-- Source information follows --
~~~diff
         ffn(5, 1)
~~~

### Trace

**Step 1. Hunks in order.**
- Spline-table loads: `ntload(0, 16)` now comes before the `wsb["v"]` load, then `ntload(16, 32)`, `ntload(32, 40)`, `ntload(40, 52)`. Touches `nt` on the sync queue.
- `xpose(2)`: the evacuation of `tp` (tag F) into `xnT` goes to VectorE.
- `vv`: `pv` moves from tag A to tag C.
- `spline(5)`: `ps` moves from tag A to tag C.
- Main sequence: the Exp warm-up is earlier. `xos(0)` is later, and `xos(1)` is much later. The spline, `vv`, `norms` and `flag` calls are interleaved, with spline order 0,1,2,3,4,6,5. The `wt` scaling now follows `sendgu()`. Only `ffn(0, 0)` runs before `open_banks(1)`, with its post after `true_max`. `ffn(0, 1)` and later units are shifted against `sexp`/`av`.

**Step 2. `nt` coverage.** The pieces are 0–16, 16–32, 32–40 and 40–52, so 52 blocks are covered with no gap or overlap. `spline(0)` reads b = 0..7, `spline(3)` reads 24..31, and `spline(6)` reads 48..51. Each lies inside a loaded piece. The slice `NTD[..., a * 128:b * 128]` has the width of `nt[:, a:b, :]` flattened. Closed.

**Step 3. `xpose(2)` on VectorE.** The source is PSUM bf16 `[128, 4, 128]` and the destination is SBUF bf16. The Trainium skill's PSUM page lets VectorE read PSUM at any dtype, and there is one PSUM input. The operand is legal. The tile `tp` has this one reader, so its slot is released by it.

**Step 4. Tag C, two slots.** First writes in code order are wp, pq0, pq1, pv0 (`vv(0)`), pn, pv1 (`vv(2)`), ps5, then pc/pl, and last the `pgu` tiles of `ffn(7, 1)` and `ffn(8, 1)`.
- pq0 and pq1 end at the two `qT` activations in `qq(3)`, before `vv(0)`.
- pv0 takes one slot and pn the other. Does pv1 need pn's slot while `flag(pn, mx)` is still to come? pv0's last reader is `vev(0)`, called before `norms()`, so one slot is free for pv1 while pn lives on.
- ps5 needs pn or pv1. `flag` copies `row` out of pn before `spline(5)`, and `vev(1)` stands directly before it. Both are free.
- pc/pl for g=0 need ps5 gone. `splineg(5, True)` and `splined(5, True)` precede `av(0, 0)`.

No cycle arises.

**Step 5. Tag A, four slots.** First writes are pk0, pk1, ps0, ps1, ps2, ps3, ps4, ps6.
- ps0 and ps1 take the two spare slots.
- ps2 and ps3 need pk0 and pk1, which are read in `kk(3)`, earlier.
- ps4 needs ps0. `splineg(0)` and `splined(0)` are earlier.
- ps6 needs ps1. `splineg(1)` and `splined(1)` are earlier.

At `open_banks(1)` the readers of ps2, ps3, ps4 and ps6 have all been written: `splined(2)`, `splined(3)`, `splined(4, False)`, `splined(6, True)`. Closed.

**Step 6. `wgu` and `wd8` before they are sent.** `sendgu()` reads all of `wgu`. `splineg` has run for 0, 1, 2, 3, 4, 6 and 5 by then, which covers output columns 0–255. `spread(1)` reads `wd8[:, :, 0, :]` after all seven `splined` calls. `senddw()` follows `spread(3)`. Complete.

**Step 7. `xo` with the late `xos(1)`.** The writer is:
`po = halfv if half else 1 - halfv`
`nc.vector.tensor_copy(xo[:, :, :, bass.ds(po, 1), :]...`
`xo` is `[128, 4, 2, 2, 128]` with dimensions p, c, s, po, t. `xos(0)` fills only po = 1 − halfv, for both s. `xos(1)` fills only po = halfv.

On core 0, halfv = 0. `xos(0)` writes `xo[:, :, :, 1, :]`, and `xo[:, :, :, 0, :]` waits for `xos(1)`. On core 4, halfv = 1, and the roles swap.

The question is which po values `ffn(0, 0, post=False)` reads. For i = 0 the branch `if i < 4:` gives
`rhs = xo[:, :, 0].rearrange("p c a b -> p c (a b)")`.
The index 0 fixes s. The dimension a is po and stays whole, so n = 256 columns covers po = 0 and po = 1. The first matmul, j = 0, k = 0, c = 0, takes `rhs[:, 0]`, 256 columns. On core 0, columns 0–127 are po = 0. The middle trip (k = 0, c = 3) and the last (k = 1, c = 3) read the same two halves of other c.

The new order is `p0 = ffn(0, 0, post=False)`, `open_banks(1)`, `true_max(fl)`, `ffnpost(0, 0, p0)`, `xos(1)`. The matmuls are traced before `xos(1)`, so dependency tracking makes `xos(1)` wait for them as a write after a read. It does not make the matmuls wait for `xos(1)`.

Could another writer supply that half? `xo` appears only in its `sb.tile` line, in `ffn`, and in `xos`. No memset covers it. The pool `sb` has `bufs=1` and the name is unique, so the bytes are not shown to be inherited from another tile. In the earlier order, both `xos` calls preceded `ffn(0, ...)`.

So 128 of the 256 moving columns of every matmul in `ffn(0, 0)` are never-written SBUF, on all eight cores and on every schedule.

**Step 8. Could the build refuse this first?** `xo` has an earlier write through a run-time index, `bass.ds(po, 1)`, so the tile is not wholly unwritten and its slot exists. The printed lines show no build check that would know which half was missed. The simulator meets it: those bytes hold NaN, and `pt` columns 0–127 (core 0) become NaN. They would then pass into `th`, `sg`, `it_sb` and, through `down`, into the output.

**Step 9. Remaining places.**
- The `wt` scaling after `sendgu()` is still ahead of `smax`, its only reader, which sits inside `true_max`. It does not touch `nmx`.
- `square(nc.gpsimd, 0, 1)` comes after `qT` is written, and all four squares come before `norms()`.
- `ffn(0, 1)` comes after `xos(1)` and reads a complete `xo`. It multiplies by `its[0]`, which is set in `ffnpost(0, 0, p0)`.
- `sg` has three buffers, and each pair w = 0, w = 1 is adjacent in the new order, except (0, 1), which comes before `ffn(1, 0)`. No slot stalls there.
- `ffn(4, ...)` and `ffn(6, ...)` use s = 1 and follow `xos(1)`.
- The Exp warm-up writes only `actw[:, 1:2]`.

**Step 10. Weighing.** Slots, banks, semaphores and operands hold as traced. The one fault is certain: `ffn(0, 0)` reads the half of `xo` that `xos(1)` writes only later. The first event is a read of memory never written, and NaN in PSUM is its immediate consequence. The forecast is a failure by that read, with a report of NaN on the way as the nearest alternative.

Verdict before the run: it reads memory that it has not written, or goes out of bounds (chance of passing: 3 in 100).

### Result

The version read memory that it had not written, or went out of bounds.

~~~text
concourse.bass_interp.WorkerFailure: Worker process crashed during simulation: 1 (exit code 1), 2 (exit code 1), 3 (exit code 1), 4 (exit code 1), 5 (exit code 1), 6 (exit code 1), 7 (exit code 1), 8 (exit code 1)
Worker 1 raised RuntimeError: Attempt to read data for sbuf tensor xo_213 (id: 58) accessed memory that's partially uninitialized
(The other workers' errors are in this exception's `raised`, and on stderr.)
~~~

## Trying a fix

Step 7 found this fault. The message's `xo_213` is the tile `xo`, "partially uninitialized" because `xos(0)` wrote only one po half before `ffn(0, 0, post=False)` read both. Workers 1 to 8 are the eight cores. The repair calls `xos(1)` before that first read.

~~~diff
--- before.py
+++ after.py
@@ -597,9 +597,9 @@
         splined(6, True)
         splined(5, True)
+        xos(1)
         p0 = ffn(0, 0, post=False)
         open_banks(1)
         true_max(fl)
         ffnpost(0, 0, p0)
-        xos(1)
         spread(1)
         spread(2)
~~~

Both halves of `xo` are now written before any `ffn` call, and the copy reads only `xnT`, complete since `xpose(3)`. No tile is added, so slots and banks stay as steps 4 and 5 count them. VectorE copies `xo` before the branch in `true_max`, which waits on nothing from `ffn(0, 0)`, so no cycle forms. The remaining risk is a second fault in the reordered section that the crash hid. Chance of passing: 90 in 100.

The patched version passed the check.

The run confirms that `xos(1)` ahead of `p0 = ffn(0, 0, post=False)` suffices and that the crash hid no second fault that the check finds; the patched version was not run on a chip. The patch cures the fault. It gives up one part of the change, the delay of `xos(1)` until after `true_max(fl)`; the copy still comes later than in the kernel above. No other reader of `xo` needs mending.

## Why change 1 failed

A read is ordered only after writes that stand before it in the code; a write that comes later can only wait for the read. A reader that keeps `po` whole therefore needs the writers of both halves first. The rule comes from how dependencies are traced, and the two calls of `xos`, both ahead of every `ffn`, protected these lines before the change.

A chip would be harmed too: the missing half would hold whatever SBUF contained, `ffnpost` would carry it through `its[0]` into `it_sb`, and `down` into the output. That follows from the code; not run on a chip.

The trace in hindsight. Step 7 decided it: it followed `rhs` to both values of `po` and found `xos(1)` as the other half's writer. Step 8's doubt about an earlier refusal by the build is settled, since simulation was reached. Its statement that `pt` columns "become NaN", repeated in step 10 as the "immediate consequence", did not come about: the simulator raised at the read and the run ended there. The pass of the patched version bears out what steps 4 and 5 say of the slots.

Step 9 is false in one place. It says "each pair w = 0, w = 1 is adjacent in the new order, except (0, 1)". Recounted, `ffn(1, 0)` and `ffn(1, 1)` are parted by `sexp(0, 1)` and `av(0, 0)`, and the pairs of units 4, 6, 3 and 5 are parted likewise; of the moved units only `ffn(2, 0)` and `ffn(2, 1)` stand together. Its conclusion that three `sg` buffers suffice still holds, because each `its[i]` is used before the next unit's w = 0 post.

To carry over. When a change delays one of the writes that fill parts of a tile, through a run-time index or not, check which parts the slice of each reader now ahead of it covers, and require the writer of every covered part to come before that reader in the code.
-- Source information concluded --
_Problem_. What is the number of lines in the records that contain the word "moves"? Answer with the number and nothing else.

_Task response_. 2